Foreign media report that AI programming tools have shifted from an "optional" to a "default" in development teams, but optimistic expectations about efficiency gains are being tempered by increased costs and quality issues. Multiple studies and corporate case studies show that while AI can indeed accelerate code writing, it does not necessarily reduce subsequent rework.
Developers are no longer willing to work without AI.
In February this year, the AI research lab METR disclosed that researchers originally intended to replicate an experiment on programming efficiency, comparing the differences between developers writing code manually versus using AI to complete tasks, but encountered resistance during implementation: many developers were unwilling to even temporarily give up their AI tools for the sake of the experiment.

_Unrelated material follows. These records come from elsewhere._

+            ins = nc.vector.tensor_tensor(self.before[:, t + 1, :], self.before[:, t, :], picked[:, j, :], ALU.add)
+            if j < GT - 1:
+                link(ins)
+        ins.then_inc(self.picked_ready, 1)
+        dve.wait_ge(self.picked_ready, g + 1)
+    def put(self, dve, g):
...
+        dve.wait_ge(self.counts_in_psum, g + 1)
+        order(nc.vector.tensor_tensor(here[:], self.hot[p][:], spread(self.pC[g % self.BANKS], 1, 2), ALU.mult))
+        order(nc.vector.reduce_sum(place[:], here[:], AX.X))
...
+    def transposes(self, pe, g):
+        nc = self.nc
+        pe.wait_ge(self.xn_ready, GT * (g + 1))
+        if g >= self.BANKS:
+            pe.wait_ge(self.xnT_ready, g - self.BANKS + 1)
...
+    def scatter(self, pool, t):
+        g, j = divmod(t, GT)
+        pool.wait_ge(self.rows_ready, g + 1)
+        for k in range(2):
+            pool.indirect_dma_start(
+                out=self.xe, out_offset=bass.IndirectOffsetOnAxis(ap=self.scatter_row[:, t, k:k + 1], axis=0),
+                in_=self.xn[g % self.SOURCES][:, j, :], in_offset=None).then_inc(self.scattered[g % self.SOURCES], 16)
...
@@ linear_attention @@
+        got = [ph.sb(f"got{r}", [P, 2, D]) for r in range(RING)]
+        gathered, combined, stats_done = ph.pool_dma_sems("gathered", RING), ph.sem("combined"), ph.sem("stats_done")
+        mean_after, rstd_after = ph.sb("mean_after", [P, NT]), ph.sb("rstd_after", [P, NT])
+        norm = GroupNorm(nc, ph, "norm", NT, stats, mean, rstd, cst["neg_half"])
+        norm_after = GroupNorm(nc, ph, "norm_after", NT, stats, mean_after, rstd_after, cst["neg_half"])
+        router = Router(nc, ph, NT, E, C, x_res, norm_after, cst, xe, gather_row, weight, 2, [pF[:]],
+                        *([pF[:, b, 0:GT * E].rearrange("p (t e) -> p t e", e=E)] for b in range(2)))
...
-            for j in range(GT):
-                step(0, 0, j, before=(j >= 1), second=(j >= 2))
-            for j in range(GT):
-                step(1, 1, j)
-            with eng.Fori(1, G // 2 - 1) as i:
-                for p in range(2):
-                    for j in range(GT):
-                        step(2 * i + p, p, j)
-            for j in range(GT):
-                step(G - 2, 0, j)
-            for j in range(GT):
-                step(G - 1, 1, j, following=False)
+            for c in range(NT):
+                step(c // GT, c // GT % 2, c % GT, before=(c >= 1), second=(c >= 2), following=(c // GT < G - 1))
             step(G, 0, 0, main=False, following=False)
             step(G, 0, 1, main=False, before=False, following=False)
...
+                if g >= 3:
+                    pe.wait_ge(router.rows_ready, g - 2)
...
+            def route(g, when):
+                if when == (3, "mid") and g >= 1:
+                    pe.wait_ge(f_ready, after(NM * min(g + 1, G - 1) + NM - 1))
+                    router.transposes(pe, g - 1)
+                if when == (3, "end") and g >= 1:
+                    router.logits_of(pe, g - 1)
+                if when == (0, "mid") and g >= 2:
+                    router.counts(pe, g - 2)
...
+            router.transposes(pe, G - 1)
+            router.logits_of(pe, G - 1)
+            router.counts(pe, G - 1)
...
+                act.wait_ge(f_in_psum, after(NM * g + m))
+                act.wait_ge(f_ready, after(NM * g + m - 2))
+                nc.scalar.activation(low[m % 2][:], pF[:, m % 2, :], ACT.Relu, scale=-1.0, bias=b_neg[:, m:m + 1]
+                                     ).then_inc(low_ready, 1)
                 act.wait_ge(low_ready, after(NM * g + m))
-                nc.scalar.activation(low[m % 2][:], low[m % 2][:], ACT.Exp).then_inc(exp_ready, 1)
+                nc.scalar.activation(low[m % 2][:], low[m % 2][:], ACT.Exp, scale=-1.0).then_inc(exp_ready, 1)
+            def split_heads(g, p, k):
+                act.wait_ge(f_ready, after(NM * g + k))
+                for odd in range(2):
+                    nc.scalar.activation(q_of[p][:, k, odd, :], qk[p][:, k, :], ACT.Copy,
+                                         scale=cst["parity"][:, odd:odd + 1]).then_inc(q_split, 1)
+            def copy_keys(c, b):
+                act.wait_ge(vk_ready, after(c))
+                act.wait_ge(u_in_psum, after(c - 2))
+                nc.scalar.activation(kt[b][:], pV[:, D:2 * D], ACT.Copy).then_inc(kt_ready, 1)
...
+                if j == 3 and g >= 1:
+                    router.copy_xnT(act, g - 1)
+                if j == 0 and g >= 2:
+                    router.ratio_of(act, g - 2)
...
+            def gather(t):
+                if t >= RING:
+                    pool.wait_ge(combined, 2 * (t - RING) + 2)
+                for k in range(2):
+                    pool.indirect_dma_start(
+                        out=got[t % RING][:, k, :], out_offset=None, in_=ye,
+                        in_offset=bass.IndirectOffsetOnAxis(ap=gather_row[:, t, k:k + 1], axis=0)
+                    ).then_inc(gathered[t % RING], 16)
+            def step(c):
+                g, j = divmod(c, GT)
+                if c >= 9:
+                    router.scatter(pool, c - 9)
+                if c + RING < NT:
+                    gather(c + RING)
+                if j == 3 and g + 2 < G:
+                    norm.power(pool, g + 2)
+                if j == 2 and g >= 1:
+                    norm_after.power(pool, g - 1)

METR previously conducted related tests in 2025. Participants generally felt more efficient, but actual measurements showed the opposite: although code was generated faster, developers spent more time waiting for model outputs, correcting errors, and repeatedly guiding the tool to complete tasks.
Due to the difficulty of keeping developers engaged without AI, METR later shifted to distributing a survey allowing technical staff to self-assess the benefits brought by AI. Respondents generally believed that AI had doubled the value of their work.
Enterprises are reassessing their AI investments.
The article notes that these "feelings of greater efficiency" are now being tested by corporate spending and actual output. Since 2026, Silicon Valley once popularized using token consumption as a measure of AI usage intensity, even treating it as a proxy for productivity—but this approach has now clearly backfired.
This week, the Financial Times reported that Amazon has shut down its internal token leaderboard, Kirorank, after employees manipulated the system by overusing AI agents to inflate rankings, increasing costs without corresponding improvements in output.
The Information reported that Uber exhausted its entire annual AI budget within the first four months of 2026. Recently, Chief Operating Officer Andrew Macdonald stated on a podcast that such spending has not yet resulted in measurable project growth or productivity gains.
Writing code faster doesn't mean less maintenance.
The article argues that the bigger issue is code maintenance. Programmer and author James Shore recently pointed out in a widely shared blog post that if coding speed doubles but maintenance costs do not decrease accordingly, the team is merely trading short-term speed for long-term burden.
Around this point, a number of data points have emerged in the market. Aiswarya Sankar, founder of the reliability engineering startup Entelligence AI, stated that approximately 44% of enterprise token consumption is used to fix defects generated by AI. Code Rabbit, a code review tool company, also reported that its analysis of pull requests in open-source projects showed that issues introduced by AI-generated code are 1.7 times more frequent than those from human-written code.
Although this data comes from relevant service providers and may be influenced by obvious biases, independent research has provided similar warnings. In April, researchers at the Singapore Management University released a report stating that AI-generated code could lead to long-term maintenance costs for real software projects.
Researchers recommend managing AI as a "junior developer."
Regarding how to address this, the article mentions that some AI programming agent vendors advocate using more AI to fix issues generated by AI. Scott Wu, founder of Cognition, the developer of the AI programming agent Devin, holds this view.
However, he acknowledged that while Devin can independently complete certain tasks, its current capabilities still generally fall between those of a junior and intermediate programmer, depending on the task type. This means the development team cannot yet fully delegate work and walk away.
In contrast, researchers from the Singapore Management University recommend a more human-centric approach: developers must clearly understand the boundaries of what AI is good at and not good at, establish quality assurance processes for AI outputs, and review model-generated results as if auditing the code of junior engineers.
The article concludes that human developers remain the primary decision-makers in high-level tasks such as software architecture and security design—a point even practitioners supporting AI agents largely agree with.